Exames para avaliação do fluxo liquórico como ressonância magnética de crânio e cisternocintilografia auxiliam o médico no diagnóstico. Mas, se ainda houver dúvida, a medida contínua da pressão liquórica ou a remoção de determinado volume de líquor (40 a 50 mL por punção lombar) para avaliar mudanças do quadro clínico (tap test) podem confirmar se o paciente tem mesmo HPN.

O tratamento cirúrgico consiste em implantar, sob a pele, uma derivação ventrículo-peritoneal (sistema de catéteres com interposição de uma válvula) para controlar a drenagem de líquor. Assim, sempre que houver aumento da pressão intracraniana, o líquor excedente será drenado dos ventrículos para a cavidade abdominal (onde é reabsorvido).

Atualmente o uso de Válvulas Programáveis oferecem a real possibilidade de regulagem desse sistema antes e após o implante cirúrgico. É bem sabido que as condições clínicas de um paciente com hidrocefalia, tratado com um sistema de derivação ventrículo-peritoneal, mudam com freqüência no decorrer de seu acompanhamento médico, fazendo com que na maioria das vezes um sistema com interposição de válvula de pressão fixa não seja o mais adequado (a Válvula Programável permite que o cirurgião altere sua pressão de abertura, de maneira não invasiva, ou seja, sem a necessidade de uma nova cirurgia, no próprio consultório médico, utilizando um pequeno instrumento magnético que calibra o dispositivo interno.


Figura 1. Válvula de derivação ventrículo peritoneal e seu implante.

Figura 1. Válvula de derivação ventrículo peritoneal e seu implante.

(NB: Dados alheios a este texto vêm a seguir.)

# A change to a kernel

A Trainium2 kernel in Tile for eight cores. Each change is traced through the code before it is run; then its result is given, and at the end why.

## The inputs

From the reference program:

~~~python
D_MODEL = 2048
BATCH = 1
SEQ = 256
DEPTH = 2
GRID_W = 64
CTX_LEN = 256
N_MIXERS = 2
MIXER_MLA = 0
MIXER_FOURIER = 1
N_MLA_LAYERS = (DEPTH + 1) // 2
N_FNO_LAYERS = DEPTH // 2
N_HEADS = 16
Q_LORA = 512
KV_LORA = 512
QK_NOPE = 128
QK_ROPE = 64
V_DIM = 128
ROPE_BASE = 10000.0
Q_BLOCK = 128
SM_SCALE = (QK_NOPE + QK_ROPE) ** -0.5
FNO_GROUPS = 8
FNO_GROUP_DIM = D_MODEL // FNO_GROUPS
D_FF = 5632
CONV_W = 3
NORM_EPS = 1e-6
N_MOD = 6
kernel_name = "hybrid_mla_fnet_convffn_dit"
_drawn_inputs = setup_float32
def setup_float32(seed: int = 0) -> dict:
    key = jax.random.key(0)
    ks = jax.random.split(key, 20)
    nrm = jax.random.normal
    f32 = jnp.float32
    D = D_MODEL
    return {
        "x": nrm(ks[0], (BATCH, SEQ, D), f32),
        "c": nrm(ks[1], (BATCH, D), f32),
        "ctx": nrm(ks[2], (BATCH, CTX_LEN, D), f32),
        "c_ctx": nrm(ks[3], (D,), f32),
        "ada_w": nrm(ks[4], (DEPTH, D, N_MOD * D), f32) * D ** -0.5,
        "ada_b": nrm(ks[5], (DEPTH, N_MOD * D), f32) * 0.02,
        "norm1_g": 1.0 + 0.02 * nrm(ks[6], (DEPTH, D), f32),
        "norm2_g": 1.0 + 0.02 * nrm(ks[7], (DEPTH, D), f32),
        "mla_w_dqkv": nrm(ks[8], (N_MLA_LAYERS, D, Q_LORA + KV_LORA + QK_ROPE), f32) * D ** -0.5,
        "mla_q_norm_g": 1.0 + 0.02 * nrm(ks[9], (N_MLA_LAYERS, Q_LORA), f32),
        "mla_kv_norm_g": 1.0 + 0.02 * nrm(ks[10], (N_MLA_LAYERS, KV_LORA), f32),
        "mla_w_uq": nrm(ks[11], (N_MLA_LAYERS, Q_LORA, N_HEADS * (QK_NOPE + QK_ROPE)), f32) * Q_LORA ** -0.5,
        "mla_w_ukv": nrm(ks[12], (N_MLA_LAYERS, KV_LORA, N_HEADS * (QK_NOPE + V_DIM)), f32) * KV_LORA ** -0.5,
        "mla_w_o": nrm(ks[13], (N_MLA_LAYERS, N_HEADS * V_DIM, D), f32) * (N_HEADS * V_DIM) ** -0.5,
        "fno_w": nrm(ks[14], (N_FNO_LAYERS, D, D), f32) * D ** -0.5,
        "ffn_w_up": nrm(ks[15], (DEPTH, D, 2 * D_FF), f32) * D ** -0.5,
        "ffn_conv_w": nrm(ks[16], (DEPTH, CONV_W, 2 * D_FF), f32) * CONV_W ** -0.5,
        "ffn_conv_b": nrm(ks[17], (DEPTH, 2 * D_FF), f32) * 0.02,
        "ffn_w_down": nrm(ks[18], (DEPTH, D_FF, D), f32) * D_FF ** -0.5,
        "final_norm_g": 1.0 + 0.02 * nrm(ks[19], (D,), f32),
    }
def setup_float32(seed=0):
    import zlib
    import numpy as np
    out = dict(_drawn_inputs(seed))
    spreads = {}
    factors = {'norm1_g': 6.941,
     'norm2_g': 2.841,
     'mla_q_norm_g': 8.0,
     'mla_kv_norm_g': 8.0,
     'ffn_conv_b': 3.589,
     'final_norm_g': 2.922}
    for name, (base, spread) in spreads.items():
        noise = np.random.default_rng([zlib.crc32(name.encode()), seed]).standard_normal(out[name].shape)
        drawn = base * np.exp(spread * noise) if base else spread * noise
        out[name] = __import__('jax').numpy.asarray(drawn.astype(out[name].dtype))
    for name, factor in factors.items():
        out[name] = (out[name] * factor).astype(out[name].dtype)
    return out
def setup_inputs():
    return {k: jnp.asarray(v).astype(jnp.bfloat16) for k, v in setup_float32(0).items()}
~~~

Derivação ventrículo-peritoneal

Novas técnicas com válvulas de regulação (também colocado abaixo da pele), fazem o "ajuste fino" da regulação líquor mais seguro e mais previsível. O ajuste pode ser feito após a cirurgia em consultório médico, sem intervenção, utilizando um pequeno instrumento magnético que calibra o dispositivo interno.

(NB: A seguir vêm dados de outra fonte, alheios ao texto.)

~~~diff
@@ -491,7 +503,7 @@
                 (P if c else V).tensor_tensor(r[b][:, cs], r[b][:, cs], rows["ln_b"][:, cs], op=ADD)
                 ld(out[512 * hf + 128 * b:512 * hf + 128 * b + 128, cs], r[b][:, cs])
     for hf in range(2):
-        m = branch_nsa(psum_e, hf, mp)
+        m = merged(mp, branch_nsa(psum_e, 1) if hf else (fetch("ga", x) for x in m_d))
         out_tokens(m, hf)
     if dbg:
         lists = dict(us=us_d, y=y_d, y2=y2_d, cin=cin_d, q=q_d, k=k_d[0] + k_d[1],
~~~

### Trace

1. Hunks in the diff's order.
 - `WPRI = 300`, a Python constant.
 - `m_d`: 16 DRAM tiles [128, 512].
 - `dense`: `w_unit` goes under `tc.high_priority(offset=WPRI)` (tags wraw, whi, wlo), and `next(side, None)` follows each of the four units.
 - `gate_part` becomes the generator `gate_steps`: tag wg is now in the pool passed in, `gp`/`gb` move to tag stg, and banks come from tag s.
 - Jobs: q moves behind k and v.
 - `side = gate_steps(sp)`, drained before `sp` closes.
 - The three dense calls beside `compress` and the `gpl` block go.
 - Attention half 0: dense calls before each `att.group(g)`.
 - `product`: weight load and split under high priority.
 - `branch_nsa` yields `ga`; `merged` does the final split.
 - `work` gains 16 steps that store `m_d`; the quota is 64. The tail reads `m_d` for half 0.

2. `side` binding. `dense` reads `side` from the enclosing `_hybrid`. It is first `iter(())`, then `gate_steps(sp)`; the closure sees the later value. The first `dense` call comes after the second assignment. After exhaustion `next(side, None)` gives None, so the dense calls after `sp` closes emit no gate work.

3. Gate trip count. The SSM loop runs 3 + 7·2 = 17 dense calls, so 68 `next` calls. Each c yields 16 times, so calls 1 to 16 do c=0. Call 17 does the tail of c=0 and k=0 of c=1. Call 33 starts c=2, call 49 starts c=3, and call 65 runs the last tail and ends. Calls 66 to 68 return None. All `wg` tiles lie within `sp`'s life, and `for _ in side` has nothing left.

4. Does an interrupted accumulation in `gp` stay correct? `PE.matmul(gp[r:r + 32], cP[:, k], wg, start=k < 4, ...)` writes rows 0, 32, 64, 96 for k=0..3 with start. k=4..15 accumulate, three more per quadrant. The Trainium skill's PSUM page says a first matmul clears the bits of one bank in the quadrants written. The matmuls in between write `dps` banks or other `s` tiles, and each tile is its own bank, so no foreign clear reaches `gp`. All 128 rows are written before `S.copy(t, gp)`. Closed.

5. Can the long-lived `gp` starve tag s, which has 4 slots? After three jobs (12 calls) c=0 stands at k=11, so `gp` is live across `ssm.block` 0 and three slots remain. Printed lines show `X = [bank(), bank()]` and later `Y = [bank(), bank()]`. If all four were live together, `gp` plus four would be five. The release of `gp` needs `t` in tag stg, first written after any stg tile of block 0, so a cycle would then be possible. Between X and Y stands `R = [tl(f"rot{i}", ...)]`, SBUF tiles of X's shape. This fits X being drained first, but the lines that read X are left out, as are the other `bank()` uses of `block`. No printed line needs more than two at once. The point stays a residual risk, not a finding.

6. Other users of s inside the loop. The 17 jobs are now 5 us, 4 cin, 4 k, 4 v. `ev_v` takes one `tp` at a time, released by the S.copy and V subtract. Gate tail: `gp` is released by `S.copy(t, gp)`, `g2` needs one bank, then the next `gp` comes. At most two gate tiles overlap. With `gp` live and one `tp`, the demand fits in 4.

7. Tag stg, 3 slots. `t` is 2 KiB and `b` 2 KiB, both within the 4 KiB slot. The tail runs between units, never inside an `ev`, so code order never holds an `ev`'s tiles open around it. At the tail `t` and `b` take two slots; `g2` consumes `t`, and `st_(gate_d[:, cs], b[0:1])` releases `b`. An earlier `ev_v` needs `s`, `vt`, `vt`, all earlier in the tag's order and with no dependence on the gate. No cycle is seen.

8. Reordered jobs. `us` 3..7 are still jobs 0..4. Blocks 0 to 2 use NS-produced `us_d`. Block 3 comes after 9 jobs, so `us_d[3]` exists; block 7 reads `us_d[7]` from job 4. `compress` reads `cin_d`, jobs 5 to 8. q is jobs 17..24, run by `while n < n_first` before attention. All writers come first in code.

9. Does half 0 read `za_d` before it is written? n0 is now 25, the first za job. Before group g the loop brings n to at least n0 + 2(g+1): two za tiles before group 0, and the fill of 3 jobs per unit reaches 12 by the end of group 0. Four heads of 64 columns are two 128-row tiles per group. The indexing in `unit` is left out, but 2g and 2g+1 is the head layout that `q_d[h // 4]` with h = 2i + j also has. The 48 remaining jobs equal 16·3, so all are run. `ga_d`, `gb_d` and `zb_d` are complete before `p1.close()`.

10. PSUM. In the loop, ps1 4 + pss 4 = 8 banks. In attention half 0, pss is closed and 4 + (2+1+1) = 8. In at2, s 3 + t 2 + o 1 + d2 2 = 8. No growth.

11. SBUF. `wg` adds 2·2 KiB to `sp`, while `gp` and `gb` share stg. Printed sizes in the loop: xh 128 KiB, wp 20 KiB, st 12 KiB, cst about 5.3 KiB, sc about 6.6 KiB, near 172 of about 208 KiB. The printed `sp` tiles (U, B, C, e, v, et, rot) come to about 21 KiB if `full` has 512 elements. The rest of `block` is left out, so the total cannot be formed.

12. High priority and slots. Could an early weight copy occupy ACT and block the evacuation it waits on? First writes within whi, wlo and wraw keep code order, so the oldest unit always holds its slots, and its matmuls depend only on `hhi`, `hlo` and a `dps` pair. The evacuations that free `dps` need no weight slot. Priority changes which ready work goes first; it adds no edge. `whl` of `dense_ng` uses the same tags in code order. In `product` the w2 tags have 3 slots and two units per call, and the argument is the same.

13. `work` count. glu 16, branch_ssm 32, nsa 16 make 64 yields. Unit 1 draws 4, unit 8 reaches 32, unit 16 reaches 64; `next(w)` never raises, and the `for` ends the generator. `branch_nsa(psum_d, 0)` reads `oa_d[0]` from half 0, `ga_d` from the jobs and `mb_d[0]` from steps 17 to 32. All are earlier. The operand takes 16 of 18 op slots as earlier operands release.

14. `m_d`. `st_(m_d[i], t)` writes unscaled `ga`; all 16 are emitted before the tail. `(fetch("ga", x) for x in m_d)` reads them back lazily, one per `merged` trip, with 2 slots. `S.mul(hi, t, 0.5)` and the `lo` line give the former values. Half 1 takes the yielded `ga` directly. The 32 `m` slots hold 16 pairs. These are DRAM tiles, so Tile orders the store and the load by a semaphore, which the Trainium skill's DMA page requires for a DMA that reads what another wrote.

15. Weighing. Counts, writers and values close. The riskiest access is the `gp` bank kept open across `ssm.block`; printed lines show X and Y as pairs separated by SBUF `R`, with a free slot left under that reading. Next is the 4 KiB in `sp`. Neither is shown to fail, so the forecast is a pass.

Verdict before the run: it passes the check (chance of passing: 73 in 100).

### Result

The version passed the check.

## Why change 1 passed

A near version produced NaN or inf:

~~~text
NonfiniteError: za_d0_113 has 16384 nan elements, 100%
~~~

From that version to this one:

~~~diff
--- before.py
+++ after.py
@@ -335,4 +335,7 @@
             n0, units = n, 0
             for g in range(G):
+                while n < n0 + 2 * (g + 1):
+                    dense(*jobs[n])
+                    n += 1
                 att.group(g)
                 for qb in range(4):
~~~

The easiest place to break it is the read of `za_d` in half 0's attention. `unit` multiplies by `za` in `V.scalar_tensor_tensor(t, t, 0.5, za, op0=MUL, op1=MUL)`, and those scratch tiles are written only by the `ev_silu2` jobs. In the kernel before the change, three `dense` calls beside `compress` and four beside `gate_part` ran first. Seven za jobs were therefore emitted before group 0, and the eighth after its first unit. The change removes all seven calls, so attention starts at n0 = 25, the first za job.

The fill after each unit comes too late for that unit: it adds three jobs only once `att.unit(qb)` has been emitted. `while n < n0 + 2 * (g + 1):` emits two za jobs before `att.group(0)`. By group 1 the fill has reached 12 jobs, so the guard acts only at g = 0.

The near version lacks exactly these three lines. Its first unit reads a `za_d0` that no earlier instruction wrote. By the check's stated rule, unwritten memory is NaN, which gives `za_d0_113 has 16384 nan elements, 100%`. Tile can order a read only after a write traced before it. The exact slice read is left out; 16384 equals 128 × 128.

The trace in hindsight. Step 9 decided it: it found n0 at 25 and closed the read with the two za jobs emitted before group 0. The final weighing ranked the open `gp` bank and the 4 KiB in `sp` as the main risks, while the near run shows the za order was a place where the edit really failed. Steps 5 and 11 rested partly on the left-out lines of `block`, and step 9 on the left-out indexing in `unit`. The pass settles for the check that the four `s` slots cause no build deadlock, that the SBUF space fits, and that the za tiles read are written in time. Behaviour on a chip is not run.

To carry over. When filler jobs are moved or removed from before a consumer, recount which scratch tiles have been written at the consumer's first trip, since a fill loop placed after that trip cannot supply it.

Apesar de ser conhecida há mais de 50 anos, a Hidrocefalia de Pressão Normal ainda é um desafio diagnóstico para o médico pois até hoje não existe nenhum exame de imagem patognomônico ou procedimento que confirme com certeza esta síndrome. O diagnóstico da HPN é um desafio e requer uma combinação dos sinais e sintomas clínicos com os achados radiológicos e os testes diagnósticos, interpretados por um neurocirurgião experiente.

Todo esse esforço no diagnóstico é válido, porque a HPN pode representar até 10% dos casos de demência e é uma das poucas que têm tratamento eficaz, com boa chance de regressão dos sintomas quando tratada precocemente.


BIBLIOGRAFIA CITADA

1. Hakim S. Algunas observaciones sobre la presion del LCR. Sindrome hidrocefalico en el adulto con “presion normal” del LCR. Thesis 957, Javeriana University School of Medicine, Bogotá, Colombia. p. 1-142, 1964.

2. Adams RD; Stewart K & Hopkins HDl. Symptomatic occult hydrocephalus with normal cerebrospinal fluid pressure. N Engl J Med 273:117-126, 1965.